The usage of source under Unix shells ensures that the variables of the virtual environment are set within the current shell and not in a subprocess (which then disappears, having no useful effect).

Windows users should _not_ use the source command in either of the examples above, but should instead execute the activate script from the command shell as follows:


It may be hard to keep track of numerous virtual environments manually, therefore the dependency management lesson presents a higher level tool, Pipenv, that keeps track of a distinct virtual environment for each project and application you work on.

Installing from PyPI

Most people use pip to install packages from the Python Package Index by specifying a set of requirements before they run an install command. An optional version specifier follows the project name in a requirement specifier. PEP 440 includes a complete list of all presently supported specifiers. Here are a few real-world instances.

The most recent version of "SomeProject" may be installed by following these steps:

py -m pip install "SomeProject"

To install a specific version:

py -m pip install "SomeProject==1.4"

To install greater than or equal to one version and less than another:

py -m pip install "SomeProject>=1,<2"

Source Distributions vs Wheels

While pip may install from either Source Distributions (sdist) or Wheels, if both are available on PyPI, pip will opt for the more suitable Wheel. Use the –no-binary argument to disable pip's default behaviour.

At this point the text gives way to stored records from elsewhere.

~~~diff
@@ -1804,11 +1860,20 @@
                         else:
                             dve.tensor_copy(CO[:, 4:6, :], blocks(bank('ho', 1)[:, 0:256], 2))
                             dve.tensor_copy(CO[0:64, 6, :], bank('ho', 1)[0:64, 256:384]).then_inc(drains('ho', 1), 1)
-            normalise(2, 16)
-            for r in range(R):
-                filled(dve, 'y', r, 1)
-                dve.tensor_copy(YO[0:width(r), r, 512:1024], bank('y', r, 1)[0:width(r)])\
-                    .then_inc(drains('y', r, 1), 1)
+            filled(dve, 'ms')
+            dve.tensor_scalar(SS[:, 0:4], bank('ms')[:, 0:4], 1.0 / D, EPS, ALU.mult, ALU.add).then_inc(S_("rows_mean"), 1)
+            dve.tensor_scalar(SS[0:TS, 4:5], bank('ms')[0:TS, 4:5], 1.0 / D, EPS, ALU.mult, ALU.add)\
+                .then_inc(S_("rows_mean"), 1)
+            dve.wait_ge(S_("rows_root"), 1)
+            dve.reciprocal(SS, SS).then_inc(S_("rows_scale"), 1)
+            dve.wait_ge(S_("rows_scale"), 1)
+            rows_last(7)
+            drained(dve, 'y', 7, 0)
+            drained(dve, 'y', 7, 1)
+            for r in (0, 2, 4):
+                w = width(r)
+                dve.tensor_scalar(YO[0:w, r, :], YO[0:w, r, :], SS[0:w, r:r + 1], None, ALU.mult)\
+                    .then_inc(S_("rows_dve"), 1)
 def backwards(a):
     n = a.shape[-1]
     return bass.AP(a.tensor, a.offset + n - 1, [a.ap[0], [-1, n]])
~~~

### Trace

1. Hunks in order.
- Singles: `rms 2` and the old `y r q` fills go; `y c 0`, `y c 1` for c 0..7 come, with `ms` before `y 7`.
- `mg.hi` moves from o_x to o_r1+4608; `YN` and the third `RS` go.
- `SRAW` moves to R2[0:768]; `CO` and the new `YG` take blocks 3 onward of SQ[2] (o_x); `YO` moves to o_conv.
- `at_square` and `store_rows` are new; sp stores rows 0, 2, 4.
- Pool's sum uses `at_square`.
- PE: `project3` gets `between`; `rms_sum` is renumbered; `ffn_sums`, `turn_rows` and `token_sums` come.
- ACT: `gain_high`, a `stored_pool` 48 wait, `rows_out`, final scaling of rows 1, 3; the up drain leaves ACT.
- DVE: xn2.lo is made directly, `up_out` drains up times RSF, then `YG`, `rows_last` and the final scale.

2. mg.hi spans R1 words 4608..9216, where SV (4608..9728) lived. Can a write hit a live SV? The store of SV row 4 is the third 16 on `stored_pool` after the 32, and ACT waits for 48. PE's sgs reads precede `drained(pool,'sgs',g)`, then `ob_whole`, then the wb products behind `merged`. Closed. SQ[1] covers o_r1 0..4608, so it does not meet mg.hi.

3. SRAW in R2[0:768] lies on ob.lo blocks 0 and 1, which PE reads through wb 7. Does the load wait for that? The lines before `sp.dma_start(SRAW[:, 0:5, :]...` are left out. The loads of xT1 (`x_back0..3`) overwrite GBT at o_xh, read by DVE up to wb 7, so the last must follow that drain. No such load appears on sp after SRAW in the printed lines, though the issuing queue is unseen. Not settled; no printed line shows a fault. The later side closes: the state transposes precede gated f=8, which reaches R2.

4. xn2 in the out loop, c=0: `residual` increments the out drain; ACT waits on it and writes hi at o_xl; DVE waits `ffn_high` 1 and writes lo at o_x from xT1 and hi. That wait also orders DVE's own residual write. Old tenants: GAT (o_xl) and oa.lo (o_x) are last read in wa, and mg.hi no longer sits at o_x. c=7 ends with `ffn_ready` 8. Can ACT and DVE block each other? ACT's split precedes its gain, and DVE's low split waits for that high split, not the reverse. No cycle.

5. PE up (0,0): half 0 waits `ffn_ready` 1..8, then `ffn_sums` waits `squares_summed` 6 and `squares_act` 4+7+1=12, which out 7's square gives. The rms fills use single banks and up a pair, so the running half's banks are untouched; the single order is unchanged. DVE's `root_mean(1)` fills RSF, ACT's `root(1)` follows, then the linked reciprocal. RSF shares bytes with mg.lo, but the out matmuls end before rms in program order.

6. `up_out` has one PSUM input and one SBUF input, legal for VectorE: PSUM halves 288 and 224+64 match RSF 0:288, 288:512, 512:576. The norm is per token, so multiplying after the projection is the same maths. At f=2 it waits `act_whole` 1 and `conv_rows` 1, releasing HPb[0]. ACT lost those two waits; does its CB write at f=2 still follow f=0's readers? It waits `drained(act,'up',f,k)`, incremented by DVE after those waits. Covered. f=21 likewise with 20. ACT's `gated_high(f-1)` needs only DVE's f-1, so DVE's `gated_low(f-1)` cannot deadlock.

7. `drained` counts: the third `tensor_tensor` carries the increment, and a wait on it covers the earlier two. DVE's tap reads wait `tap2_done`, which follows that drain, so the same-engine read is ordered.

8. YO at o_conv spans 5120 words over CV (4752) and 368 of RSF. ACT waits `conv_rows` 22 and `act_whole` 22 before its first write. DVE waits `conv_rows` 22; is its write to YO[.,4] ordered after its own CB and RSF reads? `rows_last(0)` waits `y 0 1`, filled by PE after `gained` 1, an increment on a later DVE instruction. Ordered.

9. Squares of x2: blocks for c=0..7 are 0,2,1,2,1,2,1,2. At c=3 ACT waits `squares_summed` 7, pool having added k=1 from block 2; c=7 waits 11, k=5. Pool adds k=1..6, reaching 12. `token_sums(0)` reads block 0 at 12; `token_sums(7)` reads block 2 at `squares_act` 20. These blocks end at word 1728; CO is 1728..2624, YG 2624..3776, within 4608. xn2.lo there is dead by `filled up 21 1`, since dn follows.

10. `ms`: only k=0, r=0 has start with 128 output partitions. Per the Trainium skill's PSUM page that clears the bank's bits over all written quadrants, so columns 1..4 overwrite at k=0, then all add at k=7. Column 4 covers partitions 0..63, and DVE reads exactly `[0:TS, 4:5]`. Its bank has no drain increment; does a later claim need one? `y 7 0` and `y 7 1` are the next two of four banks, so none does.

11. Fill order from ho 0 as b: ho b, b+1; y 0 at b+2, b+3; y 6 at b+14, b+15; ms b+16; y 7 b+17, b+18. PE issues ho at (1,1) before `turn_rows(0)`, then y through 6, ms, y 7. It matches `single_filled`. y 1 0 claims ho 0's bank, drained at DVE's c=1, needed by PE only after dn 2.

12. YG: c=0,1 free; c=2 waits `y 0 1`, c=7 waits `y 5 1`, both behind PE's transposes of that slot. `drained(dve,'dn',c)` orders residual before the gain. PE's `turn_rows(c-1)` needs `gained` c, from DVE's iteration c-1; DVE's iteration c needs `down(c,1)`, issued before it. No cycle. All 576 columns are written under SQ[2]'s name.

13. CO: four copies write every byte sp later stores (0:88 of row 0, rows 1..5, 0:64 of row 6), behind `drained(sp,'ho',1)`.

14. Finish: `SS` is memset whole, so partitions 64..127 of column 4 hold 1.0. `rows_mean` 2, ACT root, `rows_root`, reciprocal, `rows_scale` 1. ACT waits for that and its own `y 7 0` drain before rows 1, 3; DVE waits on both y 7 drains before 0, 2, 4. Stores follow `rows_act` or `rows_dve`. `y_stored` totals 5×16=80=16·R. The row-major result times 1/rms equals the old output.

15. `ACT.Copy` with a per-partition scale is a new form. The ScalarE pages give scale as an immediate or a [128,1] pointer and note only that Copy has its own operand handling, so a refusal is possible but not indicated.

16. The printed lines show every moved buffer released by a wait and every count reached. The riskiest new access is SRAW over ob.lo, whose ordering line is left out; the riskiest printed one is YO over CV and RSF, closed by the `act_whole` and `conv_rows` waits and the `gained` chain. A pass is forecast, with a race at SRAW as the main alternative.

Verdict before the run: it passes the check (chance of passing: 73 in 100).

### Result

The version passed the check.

It is possible to install a project with compiled extensions more quickly by using wheels instead of source distributions.

Instead of rebuilding the source distribution in the future, pip will locally construct a wheel and cache it for future installs if it cannot locate one to install.

Upgrading packages

Upgrade an already installed SomeProject to the latest from PyPI.

py -m pip install --upgrade SomeProject

Installing to the User Site

The user option can be used to install packages only for the current user:

py -m pip install --user SomeProject

See the pip documentation' User Installs section for additional details.

Note that in a virtual environment, the —user option has no effect; all installation commands will have an impact on the virtual environment.

This will install any command-line scripts or console entry points specified by SomeProject in the user's binary directory, regardless of whether they are already in your shell's PATH. Installing scripts to locations other than the PATH environment variable causes a warning to be shown. If the scripts aren't available in your shell after installation, you'll have to add the directory to your PATH

Python -m site —user-base and bin may be used to locate the user base binary directory on Linux and macOS. For example, if you want to print /.local (with extended to the absolute path to your home directory), you'll have to add /.local/bin to your PATH environment variable. Changing /.profile will permanently alter your PATH.

If you're using Windows, do py -m site —user-site to locate the user base binary directory and then replace site-packages with Scripts. C:UsersUsernameAppDataRoamingPython36site-packages, for example, might return, and you'd have to change your PATH to include it.